Шла весна сорок первого года, и событий было много. О каких же вы знаете? — спросила Анна Николаевна. Все знали о войне, которую вели фашисты с тридцать девятого года. Знали о том, что бомбили Англию, особенно Лондон, о том, что захватили Чехословакию. Но особенно тема эта нас и не захватывала. На уроках в школе об этом речи не шло. Гораздо больше волновали скорые экзамены и разговоры о предстоящем лете, о каникулах. Теперь уже многие ребята ив нашего класса готовились ехать в пионерские лагеря, и не просто, как прежде пионерами, а помощниками старших пионервожатых. Я же знала, что поедем мы вместе с Мариной и тетей Машей в Ясную Поляну, где в Тульских засеках с марта месяца работал со своей экспедицией отец.

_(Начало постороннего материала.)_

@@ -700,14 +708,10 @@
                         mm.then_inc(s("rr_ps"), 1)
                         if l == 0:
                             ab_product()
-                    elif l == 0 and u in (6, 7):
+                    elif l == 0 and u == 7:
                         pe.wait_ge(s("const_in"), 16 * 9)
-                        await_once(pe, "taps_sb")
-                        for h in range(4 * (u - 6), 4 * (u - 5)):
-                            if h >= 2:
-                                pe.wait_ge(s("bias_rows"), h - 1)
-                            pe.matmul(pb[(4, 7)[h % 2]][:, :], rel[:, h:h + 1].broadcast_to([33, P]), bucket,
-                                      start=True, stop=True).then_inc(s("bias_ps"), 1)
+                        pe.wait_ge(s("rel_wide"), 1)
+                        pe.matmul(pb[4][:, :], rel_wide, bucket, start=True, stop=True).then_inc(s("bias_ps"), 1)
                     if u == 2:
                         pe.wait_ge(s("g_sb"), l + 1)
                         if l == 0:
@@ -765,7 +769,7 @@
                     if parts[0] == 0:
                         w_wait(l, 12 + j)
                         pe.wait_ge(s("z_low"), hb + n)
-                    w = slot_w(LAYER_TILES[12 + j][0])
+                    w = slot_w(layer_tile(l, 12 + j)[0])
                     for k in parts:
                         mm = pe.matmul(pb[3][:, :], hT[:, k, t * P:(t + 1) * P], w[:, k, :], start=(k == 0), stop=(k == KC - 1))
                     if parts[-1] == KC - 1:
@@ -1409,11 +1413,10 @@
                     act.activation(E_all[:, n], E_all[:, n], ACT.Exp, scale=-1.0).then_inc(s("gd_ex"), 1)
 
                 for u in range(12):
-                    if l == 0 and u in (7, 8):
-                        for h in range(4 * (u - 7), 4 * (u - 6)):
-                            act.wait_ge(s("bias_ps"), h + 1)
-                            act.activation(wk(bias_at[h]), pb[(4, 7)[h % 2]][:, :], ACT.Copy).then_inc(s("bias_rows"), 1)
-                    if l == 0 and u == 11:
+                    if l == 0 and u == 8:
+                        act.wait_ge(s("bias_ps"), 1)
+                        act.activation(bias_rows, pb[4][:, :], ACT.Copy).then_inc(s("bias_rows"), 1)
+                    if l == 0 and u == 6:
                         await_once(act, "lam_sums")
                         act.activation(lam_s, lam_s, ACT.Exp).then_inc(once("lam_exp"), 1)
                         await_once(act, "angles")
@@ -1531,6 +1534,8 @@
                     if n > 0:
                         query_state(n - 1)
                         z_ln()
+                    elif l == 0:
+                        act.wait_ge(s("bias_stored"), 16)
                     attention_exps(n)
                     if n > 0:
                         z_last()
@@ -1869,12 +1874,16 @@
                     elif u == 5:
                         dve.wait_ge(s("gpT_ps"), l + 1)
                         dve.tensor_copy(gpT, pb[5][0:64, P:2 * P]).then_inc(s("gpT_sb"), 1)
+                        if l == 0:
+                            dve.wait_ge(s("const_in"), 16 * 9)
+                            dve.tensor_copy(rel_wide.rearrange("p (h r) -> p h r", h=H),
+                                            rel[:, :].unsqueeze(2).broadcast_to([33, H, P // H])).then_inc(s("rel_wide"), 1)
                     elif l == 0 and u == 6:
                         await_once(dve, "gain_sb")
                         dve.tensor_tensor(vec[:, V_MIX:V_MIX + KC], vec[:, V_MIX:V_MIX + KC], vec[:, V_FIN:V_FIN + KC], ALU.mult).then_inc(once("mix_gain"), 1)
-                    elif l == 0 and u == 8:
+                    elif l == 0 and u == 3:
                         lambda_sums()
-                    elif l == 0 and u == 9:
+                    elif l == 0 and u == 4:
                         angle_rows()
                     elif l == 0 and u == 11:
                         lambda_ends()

Возвращались от Анны Николаевны пешком по Ростовскому переулку, мимо церкви, стоявшей на подходе к Бородинскому мосту, потом по набережной шли к Горбатому переулку. У своего дома попрощалась со всеми, свернула в свой двор, а ребята двинулись дальше — к зоопарку, Большой Грузинской и к своим домам.

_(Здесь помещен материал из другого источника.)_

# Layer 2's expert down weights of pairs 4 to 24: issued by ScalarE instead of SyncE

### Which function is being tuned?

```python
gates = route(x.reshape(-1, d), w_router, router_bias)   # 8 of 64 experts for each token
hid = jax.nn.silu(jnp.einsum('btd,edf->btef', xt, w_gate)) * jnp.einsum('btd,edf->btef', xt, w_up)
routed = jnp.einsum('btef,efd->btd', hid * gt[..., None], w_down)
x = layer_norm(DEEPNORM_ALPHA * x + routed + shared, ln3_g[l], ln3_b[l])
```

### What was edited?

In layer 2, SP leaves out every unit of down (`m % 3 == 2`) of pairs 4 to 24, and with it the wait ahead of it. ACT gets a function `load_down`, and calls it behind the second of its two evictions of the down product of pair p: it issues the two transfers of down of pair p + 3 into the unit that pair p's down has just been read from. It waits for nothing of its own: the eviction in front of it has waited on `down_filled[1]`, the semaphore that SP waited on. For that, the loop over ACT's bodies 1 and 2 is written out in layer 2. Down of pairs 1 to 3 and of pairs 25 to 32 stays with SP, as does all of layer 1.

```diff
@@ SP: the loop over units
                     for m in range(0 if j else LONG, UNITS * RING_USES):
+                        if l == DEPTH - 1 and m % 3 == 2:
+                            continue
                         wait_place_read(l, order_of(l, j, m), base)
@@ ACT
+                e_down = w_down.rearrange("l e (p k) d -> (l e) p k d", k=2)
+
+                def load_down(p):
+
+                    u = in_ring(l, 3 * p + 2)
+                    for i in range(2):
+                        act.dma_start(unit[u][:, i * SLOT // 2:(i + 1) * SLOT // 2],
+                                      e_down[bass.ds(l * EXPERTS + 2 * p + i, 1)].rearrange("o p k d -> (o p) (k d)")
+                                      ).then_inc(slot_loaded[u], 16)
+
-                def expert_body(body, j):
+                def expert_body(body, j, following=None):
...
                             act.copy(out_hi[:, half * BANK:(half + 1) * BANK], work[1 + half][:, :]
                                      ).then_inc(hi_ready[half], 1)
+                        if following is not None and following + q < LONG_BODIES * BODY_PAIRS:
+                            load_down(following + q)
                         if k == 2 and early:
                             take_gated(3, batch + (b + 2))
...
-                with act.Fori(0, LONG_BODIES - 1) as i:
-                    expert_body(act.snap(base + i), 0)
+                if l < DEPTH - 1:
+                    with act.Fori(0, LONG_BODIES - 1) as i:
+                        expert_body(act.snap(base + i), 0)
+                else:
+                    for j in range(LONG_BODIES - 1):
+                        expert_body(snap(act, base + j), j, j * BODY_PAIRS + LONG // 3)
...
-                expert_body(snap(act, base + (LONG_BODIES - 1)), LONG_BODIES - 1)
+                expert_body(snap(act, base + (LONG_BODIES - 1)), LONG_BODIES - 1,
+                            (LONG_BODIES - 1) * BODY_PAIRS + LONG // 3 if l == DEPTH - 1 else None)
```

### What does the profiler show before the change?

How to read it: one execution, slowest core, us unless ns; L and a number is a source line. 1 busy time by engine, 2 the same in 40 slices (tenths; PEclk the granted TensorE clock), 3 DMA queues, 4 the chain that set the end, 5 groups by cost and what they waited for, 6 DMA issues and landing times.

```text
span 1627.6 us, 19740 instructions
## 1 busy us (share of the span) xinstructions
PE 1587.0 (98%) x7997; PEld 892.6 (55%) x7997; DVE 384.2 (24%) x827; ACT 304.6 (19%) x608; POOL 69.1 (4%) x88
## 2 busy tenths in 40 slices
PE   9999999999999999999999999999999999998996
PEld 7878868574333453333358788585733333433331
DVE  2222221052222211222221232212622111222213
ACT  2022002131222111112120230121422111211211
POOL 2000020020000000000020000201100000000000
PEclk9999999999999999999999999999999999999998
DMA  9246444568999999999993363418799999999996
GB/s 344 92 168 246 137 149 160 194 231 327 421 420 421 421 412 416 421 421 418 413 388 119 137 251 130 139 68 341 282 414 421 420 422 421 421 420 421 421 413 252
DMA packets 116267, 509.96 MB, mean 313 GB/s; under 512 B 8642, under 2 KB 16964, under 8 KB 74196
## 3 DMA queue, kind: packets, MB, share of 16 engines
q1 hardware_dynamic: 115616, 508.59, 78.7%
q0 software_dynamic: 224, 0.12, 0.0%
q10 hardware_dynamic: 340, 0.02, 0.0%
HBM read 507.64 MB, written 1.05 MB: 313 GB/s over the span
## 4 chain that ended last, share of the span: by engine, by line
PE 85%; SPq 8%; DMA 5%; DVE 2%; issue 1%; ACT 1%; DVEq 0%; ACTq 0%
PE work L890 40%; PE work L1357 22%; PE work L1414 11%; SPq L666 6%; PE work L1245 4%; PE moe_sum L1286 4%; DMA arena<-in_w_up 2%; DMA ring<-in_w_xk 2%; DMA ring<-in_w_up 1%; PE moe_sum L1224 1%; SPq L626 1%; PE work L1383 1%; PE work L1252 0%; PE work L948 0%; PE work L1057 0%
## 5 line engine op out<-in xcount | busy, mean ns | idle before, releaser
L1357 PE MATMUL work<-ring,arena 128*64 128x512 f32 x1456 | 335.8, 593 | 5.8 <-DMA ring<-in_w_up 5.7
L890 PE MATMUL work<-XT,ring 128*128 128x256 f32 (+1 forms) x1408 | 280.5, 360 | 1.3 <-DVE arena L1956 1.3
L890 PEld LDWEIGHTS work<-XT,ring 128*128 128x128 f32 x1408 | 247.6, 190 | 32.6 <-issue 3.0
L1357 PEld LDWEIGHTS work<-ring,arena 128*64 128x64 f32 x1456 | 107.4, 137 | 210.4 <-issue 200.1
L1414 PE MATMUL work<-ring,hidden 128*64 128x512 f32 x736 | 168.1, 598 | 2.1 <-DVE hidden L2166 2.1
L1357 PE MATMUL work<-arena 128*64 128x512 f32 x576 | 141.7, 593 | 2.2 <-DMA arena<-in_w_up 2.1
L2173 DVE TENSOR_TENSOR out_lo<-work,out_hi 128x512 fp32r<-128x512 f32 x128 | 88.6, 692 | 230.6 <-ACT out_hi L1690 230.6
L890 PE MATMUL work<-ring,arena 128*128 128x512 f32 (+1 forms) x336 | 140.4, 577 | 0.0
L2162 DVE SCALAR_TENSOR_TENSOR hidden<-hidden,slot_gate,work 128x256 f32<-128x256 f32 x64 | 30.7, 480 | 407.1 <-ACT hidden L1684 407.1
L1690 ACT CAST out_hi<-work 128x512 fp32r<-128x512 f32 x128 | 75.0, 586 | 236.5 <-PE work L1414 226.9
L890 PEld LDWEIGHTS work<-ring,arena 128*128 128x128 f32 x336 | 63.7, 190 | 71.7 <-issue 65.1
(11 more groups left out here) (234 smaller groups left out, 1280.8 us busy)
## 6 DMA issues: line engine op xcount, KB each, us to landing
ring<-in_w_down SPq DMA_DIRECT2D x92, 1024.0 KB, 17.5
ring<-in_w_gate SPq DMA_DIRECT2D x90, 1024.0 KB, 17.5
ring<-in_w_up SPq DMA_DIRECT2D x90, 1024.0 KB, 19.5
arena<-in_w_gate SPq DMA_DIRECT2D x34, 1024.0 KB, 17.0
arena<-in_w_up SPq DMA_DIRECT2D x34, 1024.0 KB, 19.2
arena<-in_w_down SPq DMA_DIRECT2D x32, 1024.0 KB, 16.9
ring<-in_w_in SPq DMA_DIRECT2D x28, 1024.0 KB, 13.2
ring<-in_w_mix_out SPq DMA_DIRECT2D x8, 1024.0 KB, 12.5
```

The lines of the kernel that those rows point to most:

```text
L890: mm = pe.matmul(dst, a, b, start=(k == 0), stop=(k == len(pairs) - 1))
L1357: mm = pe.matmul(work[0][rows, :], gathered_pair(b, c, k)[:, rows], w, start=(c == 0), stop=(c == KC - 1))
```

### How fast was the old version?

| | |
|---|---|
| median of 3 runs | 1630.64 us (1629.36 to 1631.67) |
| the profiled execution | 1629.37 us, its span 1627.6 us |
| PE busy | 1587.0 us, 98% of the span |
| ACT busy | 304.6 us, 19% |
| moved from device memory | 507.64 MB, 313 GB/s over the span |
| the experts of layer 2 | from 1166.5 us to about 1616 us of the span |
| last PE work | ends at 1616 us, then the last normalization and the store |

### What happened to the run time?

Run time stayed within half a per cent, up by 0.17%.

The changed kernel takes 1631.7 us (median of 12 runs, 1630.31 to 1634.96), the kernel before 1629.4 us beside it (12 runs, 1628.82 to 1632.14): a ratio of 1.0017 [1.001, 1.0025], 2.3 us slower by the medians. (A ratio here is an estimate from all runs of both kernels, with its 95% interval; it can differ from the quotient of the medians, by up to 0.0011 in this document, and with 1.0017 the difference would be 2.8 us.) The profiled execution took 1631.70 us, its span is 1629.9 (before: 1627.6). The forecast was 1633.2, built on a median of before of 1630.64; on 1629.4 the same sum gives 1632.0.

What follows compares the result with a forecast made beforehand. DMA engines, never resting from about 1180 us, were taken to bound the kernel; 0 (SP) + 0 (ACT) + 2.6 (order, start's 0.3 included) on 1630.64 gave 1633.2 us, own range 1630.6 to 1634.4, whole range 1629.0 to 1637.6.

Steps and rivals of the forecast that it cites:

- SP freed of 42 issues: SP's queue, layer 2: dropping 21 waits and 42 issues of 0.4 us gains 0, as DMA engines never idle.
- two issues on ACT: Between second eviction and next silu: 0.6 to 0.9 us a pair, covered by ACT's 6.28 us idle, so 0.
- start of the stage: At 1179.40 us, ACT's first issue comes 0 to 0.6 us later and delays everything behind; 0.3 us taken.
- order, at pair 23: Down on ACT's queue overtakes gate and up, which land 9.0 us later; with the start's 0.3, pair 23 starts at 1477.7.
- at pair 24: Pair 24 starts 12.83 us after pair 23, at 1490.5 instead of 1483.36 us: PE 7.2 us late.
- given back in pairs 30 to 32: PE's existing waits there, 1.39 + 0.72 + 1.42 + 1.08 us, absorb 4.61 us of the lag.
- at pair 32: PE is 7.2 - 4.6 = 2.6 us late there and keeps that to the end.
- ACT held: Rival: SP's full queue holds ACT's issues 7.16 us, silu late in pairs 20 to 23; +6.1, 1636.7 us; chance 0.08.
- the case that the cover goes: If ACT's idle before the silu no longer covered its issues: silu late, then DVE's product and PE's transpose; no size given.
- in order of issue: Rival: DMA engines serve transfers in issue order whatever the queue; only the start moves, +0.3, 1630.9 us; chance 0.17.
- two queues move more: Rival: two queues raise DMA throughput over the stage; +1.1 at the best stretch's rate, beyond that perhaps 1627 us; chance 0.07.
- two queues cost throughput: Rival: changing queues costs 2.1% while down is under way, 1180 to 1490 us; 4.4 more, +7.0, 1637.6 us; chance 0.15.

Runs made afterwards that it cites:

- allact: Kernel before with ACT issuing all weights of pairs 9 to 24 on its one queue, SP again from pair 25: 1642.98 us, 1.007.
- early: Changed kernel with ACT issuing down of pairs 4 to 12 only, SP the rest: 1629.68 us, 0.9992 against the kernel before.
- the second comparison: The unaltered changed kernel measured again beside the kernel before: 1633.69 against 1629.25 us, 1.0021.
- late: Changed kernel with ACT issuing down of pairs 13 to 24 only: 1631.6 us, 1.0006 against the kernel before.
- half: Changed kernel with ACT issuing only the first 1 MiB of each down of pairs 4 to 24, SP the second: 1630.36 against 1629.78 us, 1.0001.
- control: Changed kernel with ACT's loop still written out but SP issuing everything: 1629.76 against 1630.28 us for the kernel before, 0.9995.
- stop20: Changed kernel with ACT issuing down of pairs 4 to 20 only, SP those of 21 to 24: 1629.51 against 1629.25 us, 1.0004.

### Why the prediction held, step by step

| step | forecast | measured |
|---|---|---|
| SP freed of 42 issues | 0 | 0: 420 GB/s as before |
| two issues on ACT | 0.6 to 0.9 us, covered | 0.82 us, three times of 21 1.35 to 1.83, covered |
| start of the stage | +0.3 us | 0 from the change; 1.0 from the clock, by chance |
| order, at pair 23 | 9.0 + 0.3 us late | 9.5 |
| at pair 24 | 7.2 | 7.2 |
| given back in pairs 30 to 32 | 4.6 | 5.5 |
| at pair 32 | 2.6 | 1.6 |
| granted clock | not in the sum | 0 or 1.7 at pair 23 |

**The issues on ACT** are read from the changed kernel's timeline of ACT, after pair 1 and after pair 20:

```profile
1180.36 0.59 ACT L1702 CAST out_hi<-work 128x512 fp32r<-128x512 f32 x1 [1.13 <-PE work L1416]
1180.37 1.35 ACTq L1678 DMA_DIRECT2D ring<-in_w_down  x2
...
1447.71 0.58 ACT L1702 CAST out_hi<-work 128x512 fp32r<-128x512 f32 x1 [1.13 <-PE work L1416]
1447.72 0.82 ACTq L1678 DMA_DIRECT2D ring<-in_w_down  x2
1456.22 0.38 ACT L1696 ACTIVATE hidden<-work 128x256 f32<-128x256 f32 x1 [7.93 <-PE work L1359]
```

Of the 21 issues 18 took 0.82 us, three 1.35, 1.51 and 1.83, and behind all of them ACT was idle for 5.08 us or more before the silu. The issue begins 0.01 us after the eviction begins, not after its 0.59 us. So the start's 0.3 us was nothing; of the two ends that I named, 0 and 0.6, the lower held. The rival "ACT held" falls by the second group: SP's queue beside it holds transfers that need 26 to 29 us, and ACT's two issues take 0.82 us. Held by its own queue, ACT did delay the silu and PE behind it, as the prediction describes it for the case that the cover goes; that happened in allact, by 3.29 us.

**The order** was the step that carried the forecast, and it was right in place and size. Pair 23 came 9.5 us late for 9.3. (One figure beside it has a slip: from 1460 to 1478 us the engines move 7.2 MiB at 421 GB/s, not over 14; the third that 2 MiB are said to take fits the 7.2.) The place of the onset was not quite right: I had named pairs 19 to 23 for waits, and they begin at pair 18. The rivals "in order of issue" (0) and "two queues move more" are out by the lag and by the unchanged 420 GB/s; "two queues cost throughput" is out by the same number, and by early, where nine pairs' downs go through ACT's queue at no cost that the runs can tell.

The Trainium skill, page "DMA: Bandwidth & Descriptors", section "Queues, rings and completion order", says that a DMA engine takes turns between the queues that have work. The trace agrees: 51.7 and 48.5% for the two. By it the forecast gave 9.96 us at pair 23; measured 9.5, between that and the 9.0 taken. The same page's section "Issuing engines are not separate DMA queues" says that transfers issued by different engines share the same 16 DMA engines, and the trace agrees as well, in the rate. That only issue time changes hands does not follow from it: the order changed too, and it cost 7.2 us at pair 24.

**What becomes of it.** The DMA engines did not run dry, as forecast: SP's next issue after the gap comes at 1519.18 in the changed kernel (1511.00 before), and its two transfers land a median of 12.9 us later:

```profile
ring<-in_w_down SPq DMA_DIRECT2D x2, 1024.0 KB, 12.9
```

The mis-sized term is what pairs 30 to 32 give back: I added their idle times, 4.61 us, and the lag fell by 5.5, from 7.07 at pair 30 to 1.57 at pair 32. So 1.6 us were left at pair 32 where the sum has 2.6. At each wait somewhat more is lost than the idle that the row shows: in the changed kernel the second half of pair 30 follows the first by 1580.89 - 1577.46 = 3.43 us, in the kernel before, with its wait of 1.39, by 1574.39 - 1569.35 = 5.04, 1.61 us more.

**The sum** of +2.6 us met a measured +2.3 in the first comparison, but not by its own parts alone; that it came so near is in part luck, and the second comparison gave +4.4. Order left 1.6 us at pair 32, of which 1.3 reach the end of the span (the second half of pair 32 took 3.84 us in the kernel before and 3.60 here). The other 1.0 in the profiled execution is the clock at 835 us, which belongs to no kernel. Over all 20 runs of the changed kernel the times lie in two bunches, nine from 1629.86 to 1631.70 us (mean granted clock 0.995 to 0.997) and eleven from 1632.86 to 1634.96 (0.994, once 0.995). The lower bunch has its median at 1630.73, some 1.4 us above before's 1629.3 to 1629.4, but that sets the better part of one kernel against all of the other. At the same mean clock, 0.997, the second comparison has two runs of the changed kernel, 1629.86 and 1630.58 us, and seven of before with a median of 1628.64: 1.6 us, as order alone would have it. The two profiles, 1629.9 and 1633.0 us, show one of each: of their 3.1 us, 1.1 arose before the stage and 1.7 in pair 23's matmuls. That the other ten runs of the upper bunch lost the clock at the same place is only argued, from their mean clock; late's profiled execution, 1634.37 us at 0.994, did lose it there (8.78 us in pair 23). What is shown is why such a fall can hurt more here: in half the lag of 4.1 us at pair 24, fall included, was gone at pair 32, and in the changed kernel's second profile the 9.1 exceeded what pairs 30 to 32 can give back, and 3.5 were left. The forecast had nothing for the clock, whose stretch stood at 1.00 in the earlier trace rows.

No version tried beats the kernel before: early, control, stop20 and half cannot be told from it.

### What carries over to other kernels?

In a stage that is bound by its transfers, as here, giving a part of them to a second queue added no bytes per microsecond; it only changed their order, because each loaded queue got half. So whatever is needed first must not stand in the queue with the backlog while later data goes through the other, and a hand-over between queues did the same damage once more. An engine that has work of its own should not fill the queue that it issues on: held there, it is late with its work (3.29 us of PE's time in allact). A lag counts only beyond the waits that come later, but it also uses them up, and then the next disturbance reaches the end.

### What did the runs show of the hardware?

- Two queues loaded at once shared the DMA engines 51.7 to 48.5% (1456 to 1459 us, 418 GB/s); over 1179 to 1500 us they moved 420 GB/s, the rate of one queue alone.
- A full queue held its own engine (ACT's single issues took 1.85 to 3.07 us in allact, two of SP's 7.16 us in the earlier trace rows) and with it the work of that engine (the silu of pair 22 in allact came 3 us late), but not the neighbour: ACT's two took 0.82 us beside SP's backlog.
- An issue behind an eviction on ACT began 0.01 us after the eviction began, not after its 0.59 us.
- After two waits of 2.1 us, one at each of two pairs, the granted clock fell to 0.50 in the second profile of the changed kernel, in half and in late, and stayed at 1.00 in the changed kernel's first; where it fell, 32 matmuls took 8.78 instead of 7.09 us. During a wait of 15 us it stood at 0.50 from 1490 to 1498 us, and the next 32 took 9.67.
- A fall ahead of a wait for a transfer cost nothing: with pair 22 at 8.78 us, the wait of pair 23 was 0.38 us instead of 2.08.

В тот год мы не раз устраивали вечера, собираясь тесной компанией у Жени Коробковой. её отец — Борис Михайлович Коробков был генерал-майором танковых войск. Жили они в новом доме на углу улицы Горького и Большой Васильевской в просторной по тем временам квартире, какой ни у кого из членов нашей компании не было. Потому и рады мы были гостеприимству Жениных родителей. Отводилась для наших встреч самая большая комната, и предоставлена была полная свобода. Никто из старших не заглядывал сюда в течение всего вечера, только в самом начале Женина мать ставила на стол посуду и легкое угощение. Но торт был у них всегда. Проходили эти вечера весело. Встречи такого рода приобретали для некоторых особую значительность. Таня Саламатова оживлялась, разговаривая с Вилькой Кушнером, ничуть не скрывая, что только с ним ей и интересно беседовать. Они говорили о музыке, о концертах в консерватории. На двух последних концертах были они вместе, а на тех, что были в этом сезоне раньше, встречались случайно: у того и другого были абонементы. Дима Полонский с нетерпением ждал начала танцев под патефон. Танцевал он с Олей Кирзнер. Лемберг рассказывал анекдоты нам с Женей. Совсем по-новому, не так, как в классе, где он был хмур и замкнут, проявлял себя на наших вечерах Орик Семенов. Оказывается, он умел и танцевать, и веселиться. Мне было приятно узнать однажды от него самого, что ходит он сюда, чтобы поближе узнать меня. Мальчишки, когда вечер кончался, а расходиться нам надо было не позднее половины десятого, шли нас провожать. Я жила дальше всех, но все равно провожали до самого дома, проезжая часть пути на трамвае. Но таких вечеров с провожанием было совсем немного. Они только входили в нашу жизнь, и Орик Семенов так и не успел до летних каникул ни разу проводить меня один, но не скрывал, что ему этого хотелось Мне же не особенно хотелось. Был он длинен, худ, нескладен и некрасив длинный нос на длинном лице, узкие глаза, очки, худющая шея. Ничего привлекательного.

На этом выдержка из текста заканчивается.